Two private-sector doctors agreed to terminate Lucía’s pregnancy but determined that it was by then too late to perform the abortion vaginally. The doctors instead performed a more invasive hysterotomy abortion, a procedure similar to a caesarian section where the fetus is removed through an incision in the abdomen. Anti-abortion activists reportedly protested outside of the hospital during the procedure demanding the pregnancy be carried to term. Lucía survived the surgery and hospital staff placed the fetus into a neonatal incubator, where it died a week later.

Lucía’s case has quickly become another battleground in the national movement for reproductive rights in Argentina. Women’s rights groups have suggested that the provincial politicians of Tucumán intentionally obstructed Lucía’s care to force her to undergo a live birth. In August 2018, shortly after Argentina’s National Congress rejected a bill which would authorize voluntary abortion, the local legislature of Tucumán passed a resolution officially declaring Tucumán a “pro-life province.” The resolution invited the municipalities of Tucumán “to develop activities and actions in favor of the two lives [the lives of the mother and the fetus].” Although Argentinian provinces are required by federal law to uphold the right of a woman to a legal interruption of pregnancy, compliance with this law has been inconsistent at the subnational level. The motto of “saving both lives” has become a rallying cry of pro-life activists and was included in a statement by the Tucumán government on Lucía’s case.

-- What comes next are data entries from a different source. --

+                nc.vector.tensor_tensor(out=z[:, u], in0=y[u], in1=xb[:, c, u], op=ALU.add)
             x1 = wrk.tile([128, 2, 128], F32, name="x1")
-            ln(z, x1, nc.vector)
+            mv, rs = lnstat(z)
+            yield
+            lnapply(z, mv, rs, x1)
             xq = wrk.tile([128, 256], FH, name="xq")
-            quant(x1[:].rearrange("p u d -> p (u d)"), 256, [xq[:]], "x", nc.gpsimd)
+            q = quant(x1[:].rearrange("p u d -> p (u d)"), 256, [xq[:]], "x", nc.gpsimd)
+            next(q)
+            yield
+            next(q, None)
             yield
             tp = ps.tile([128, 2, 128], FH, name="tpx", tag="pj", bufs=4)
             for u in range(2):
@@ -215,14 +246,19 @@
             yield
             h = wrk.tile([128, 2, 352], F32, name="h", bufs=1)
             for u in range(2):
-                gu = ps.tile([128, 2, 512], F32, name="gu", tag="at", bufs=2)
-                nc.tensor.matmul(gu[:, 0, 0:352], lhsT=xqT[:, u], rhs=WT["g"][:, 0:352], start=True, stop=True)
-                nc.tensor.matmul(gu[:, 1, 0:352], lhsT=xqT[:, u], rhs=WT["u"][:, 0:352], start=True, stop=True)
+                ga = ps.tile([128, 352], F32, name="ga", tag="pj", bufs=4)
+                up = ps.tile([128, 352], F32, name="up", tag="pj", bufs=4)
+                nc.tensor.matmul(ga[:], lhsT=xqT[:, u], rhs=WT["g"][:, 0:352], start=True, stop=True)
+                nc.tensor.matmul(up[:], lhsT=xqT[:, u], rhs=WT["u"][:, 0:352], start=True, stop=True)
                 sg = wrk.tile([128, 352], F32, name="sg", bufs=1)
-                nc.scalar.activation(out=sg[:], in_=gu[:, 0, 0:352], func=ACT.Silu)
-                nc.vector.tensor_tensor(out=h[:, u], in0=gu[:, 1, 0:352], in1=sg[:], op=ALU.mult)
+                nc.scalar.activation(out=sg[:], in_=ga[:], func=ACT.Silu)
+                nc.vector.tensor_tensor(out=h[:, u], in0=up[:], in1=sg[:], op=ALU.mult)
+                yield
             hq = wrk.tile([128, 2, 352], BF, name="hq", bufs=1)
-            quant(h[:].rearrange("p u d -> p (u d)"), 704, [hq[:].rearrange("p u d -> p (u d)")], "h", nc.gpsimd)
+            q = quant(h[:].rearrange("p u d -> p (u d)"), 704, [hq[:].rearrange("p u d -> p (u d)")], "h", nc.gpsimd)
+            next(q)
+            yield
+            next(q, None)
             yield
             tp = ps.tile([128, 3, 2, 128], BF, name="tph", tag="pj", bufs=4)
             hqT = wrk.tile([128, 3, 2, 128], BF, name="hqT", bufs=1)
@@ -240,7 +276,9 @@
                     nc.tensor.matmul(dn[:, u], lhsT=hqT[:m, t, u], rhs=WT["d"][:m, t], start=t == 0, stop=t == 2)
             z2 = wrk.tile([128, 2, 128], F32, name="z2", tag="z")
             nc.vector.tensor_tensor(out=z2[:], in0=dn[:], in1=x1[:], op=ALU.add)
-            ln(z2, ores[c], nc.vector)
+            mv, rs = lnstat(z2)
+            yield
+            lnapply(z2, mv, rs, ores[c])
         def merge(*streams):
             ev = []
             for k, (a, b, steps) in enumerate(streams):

Only 3 percent of women in Latin America currently live in countries where abortion is broadly legal. Women’s rights groups, freshly galvanized by Argentina’s near-legalization of voluntary abortion in 2018, have mobilized across the region in the fight for legal recognition of their reproductive rights. Lucía’s case and thousands of others like it show that the law remains only a partly effective tool against powerful and politically-entrenched pro-life attitudes, with tragic consequences for the most vulnerable of Latin American girls and women.